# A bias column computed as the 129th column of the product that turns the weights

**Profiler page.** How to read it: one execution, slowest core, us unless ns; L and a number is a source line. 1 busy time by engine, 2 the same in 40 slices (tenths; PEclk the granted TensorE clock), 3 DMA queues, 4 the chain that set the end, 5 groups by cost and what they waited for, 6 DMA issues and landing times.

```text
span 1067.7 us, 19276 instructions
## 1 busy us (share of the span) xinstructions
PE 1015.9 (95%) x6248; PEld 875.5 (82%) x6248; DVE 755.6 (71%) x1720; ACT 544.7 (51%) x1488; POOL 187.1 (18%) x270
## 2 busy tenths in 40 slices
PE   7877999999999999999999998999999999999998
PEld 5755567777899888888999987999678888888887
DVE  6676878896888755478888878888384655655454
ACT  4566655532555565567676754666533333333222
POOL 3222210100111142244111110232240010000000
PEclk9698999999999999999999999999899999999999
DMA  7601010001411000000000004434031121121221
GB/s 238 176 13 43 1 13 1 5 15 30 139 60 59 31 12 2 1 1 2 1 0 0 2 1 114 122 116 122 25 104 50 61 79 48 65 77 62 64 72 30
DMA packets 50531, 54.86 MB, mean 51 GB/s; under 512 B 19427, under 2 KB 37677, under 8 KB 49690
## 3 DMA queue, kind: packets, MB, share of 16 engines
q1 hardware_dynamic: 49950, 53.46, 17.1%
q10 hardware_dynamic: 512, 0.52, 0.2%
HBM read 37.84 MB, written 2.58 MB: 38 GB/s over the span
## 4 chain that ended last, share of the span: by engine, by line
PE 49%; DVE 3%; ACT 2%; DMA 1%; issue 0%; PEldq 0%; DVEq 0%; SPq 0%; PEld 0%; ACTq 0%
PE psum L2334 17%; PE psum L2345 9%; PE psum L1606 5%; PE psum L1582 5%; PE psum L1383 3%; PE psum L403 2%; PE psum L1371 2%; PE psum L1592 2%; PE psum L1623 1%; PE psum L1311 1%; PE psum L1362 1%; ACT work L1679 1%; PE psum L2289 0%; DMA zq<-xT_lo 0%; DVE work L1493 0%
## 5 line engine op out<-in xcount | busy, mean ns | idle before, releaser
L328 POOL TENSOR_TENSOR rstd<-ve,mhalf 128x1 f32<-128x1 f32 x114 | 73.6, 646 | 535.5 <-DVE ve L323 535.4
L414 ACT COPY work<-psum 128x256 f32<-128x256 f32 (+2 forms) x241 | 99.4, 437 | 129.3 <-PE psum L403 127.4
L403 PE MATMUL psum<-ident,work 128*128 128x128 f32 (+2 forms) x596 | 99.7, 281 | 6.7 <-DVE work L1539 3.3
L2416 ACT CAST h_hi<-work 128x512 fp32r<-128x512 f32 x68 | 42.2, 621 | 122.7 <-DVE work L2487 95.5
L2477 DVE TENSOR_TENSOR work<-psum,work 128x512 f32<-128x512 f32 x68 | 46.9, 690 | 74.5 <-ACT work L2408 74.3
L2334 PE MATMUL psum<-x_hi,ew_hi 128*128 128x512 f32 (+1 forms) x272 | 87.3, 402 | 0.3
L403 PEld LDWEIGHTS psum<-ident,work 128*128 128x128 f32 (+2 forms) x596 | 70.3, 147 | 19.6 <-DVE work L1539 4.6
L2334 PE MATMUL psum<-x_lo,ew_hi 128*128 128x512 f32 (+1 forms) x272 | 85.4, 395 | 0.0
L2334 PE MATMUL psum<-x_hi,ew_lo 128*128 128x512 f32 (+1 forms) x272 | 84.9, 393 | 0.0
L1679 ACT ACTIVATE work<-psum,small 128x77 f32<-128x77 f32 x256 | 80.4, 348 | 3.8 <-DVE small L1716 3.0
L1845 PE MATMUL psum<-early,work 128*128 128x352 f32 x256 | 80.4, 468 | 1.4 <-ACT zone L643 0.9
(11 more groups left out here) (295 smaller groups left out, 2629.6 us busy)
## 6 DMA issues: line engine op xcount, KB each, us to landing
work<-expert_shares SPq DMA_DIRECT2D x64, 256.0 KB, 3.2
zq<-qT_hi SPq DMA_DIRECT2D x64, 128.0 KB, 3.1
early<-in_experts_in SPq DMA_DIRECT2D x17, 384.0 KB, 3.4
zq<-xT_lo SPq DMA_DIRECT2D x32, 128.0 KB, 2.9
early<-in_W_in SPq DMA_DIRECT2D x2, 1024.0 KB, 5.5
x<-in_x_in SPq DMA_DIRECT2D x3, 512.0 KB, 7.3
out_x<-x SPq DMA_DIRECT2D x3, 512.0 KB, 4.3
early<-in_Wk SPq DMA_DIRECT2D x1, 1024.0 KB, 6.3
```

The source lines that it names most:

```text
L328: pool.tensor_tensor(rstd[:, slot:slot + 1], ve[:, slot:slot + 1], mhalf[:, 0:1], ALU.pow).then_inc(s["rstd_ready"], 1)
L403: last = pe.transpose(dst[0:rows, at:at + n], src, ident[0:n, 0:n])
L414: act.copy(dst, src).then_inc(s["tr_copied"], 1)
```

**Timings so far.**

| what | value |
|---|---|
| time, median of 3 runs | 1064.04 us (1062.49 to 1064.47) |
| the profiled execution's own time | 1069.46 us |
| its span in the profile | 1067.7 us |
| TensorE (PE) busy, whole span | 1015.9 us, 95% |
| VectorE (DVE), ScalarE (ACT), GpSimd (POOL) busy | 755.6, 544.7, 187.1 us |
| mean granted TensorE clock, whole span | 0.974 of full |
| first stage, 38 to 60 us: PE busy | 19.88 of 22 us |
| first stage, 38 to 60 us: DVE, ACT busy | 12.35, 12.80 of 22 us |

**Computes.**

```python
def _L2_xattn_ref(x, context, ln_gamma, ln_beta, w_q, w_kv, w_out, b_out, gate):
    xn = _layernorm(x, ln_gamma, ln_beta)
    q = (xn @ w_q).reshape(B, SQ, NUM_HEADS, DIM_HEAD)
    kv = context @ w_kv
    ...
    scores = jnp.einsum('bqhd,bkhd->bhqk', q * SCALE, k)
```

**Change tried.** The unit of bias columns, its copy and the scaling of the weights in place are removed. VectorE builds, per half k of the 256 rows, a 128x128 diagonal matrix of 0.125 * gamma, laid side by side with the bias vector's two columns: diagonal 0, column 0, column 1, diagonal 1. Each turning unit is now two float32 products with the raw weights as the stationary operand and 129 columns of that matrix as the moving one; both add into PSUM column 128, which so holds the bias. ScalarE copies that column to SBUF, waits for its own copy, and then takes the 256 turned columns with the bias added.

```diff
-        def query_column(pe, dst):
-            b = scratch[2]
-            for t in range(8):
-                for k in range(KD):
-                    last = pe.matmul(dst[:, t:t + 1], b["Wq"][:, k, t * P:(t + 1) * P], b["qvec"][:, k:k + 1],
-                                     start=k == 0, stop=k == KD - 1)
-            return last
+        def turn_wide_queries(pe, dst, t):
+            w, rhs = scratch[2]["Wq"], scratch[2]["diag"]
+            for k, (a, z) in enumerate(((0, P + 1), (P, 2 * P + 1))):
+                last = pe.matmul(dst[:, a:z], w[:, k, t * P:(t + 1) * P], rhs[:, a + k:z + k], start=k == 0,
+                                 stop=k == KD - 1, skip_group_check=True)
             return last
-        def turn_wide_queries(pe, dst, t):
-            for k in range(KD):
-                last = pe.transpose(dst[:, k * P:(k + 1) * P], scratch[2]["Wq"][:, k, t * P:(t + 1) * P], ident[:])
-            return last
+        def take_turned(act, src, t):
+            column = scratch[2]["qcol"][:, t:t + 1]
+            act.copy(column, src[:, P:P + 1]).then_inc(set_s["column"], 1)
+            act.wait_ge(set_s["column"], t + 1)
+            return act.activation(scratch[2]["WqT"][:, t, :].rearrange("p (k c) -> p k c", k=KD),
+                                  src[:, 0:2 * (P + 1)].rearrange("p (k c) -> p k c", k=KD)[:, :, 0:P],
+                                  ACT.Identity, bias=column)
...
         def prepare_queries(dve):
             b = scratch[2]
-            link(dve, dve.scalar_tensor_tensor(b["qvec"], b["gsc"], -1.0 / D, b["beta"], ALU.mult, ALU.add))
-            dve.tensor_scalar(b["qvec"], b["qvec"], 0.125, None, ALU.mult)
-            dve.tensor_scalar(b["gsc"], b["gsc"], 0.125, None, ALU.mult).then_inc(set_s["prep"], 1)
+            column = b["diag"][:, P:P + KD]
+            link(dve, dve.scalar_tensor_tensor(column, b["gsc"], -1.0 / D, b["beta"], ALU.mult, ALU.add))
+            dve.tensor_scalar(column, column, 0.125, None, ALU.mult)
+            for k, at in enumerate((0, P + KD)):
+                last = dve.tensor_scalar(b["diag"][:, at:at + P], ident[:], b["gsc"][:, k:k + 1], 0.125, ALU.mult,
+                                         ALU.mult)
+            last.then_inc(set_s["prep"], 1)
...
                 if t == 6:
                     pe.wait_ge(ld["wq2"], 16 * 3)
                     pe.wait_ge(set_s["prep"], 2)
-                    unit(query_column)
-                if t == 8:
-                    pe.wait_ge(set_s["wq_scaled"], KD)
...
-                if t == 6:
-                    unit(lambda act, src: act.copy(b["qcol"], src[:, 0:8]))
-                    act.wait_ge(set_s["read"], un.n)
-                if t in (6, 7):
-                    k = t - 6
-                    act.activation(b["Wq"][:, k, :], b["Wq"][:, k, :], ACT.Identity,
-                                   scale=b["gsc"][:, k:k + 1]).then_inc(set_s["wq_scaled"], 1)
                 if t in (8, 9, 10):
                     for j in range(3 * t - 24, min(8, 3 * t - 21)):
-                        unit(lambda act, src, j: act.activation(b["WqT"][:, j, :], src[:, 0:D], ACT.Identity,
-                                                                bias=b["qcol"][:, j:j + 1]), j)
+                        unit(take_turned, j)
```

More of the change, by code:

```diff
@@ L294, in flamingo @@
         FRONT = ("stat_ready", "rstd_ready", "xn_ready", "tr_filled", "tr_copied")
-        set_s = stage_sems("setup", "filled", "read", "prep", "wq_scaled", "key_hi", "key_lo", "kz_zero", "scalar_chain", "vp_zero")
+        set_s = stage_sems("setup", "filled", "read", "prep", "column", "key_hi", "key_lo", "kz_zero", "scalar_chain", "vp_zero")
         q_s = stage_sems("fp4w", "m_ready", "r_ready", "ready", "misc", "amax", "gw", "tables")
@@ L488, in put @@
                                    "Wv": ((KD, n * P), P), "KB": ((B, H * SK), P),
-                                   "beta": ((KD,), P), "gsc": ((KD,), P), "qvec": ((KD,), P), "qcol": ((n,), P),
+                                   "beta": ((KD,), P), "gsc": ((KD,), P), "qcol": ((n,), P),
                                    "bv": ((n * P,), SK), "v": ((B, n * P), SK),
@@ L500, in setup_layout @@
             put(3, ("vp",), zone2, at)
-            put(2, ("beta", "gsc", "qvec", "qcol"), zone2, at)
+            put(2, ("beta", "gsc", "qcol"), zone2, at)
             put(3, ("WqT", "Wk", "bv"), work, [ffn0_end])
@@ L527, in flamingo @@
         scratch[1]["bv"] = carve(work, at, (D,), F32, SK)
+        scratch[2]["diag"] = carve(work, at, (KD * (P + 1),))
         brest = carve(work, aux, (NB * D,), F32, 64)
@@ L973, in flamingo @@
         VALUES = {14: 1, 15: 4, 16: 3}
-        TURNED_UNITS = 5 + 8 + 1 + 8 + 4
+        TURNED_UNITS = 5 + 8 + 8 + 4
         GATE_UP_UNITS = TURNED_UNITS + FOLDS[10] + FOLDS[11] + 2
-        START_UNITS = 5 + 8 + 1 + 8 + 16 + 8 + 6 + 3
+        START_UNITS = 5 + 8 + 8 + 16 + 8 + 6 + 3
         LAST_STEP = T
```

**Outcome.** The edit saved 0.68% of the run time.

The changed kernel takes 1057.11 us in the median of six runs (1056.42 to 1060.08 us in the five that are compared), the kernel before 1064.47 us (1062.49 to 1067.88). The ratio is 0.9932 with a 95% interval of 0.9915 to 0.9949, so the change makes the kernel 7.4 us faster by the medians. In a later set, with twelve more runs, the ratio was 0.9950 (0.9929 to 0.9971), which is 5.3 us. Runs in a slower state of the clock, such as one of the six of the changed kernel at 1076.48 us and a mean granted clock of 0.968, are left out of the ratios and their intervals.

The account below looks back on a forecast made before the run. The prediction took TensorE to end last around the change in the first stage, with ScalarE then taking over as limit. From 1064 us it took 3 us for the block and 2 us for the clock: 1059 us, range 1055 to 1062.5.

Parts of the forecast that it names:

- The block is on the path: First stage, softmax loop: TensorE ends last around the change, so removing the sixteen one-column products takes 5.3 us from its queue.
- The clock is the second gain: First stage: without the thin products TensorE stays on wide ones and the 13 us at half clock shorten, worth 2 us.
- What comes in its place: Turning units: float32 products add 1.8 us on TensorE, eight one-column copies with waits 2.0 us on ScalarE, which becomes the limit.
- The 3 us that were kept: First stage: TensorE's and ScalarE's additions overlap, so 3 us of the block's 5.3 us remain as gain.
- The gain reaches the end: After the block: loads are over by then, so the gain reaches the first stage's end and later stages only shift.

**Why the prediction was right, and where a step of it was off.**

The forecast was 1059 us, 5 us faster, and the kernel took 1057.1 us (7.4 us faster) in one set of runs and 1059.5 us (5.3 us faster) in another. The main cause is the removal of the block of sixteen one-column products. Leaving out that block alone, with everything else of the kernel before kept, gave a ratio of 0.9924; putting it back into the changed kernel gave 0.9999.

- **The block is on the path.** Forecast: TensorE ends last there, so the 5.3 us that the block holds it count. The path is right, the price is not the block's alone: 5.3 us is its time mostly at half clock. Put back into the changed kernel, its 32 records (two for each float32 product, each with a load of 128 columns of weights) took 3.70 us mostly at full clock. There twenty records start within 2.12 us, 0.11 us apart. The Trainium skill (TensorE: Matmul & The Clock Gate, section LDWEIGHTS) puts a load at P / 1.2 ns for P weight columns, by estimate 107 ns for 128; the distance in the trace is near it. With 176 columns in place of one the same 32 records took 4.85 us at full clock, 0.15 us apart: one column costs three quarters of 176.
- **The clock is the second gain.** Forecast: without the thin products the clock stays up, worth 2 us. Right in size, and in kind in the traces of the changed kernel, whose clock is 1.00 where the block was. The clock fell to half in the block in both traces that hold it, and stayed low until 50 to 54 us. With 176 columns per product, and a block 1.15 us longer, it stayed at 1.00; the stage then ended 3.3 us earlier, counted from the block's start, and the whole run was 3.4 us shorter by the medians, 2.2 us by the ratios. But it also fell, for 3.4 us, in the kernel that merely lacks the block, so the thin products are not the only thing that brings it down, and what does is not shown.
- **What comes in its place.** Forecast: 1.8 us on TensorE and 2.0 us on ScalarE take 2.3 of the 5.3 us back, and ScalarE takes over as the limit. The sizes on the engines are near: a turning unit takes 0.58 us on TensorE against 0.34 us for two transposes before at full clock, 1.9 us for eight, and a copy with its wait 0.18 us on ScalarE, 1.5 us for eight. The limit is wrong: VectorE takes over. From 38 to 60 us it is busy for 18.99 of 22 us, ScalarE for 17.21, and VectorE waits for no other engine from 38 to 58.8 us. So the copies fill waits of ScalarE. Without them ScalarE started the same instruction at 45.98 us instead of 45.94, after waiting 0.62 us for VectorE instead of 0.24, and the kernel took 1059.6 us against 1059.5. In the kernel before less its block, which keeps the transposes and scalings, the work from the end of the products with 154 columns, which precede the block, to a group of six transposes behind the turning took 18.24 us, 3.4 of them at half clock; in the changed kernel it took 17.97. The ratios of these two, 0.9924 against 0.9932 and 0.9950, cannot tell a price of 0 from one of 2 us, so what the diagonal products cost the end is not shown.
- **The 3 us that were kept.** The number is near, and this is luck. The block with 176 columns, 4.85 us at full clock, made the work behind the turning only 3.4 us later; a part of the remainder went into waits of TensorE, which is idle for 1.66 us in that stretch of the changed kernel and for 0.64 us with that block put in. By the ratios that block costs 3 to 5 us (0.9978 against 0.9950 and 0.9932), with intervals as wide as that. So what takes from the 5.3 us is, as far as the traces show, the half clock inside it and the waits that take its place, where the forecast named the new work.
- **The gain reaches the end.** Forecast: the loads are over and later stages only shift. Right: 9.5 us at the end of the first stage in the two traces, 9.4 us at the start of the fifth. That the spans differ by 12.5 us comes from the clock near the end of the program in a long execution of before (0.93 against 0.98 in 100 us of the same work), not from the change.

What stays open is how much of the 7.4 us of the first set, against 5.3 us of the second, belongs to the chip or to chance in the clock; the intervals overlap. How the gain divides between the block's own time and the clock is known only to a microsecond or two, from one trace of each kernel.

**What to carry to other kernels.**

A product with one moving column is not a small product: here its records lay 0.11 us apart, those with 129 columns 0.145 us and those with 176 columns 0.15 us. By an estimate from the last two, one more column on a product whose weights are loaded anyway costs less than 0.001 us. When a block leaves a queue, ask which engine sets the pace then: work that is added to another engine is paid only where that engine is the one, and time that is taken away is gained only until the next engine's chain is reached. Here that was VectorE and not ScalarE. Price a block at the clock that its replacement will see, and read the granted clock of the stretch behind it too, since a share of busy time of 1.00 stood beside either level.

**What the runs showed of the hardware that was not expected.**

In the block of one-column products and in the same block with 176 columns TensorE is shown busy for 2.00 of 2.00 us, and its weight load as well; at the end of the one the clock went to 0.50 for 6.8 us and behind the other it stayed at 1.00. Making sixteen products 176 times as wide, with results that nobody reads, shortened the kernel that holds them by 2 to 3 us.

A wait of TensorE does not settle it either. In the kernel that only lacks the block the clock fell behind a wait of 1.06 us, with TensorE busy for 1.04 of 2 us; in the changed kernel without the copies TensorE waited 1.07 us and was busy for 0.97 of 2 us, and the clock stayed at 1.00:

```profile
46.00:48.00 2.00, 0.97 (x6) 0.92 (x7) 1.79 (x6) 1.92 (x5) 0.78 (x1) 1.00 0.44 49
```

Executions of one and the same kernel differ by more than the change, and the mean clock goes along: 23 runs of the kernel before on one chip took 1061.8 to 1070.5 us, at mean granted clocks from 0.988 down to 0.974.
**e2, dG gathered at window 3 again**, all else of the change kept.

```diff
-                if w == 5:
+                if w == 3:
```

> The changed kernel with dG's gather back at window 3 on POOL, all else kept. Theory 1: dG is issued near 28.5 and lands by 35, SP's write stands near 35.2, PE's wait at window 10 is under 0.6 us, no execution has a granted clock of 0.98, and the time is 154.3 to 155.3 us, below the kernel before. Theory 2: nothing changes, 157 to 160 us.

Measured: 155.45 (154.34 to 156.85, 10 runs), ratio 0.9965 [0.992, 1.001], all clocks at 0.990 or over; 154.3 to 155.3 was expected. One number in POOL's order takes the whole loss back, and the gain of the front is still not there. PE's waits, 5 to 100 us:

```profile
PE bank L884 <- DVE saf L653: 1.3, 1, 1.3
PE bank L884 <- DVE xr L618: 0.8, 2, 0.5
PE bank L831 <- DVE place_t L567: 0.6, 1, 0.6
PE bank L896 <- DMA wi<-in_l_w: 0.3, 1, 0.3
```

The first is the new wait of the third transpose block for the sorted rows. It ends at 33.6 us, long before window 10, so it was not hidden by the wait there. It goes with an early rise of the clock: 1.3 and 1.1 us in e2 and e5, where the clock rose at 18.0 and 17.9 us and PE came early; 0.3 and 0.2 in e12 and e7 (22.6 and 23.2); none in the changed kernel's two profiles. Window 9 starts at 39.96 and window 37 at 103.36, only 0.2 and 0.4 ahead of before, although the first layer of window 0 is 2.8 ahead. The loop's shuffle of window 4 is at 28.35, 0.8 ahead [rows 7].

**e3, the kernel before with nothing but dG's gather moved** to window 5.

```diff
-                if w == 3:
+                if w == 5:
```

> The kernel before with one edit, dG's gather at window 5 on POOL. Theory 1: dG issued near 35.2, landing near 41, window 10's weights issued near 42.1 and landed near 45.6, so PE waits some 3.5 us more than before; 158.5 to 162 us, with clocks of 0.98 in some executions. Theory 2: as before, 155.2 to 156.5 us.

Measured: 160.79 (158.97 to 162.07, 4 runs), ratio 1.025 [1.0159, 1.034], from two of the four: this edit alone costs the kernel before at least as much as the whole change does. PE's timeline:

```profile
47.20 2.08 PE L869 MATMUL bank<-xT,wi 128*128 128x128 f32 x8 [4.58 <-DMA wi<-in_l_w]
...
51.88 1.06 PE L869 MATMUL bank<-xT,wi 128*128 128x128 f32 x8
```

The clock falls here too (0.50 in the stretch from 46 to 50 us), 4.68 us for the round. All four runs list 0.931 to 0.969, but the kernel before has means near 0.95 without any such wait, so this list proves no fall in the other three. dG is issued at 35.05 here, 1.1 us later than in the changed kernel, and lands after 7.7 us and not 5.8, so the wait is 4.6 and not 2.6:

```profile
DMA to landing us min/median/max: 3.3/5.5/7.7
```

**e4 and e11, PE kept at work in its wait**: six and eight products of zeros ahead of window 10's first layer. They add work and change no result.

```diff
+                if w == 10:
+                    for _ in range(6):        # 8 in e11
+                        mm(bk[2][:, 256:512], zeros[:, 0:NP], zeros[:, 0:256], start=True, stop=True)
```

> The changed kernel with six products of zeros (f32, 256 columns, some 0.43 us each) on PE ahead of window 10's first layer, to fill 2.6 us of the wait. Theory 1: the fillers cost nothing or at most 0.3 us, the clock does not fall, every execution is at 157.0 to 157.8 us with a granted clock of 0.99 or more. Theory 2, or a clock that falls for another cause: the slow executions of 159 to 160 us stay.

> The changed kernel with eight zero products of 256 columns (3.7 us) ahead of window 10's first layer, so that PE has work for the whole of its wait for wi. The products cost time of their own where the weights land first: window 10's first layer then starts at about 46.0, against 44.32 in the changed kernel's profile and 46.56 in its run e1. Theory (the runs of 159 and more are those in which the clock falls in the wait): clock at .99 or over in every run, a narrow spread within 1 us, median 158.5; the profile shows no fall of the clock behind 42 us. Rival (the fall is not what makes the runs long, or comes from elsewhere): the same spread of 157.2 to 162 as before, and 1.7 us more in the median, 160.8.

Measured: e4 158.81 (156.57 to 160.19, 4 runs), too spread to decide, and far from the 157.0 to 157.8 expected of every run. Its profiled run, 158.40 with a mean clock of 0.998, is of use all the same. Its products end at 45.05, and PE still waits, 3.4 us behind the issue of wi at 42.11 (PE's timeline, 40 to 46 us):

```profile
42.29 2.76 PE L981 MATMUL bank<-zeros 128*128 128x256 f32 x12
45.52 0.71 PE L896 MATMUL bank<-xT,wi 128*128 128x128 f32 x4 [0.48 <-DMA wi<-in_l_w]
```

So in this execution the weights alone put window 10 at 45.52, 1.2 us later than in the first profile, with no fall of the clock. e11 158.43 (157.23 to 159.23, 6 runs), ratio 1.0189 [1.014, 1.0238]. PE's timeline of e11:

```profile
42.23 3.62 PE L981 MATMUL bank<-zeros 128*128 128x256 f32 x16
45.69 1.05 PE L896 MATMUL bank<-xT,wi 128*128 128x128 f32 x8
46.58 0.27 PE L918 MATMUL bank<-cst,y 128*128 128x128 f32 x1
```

────────

**TASK DESCRIPTION:**
All lines in the listing above that contain "return" should be shown.

**TASK RESPONSE:**
-            return last
             return last
-            return last
+            return act.activation(scratch[2]["WqT"][:, t, :].rearrange("p (k c) -> p k c", k=KD),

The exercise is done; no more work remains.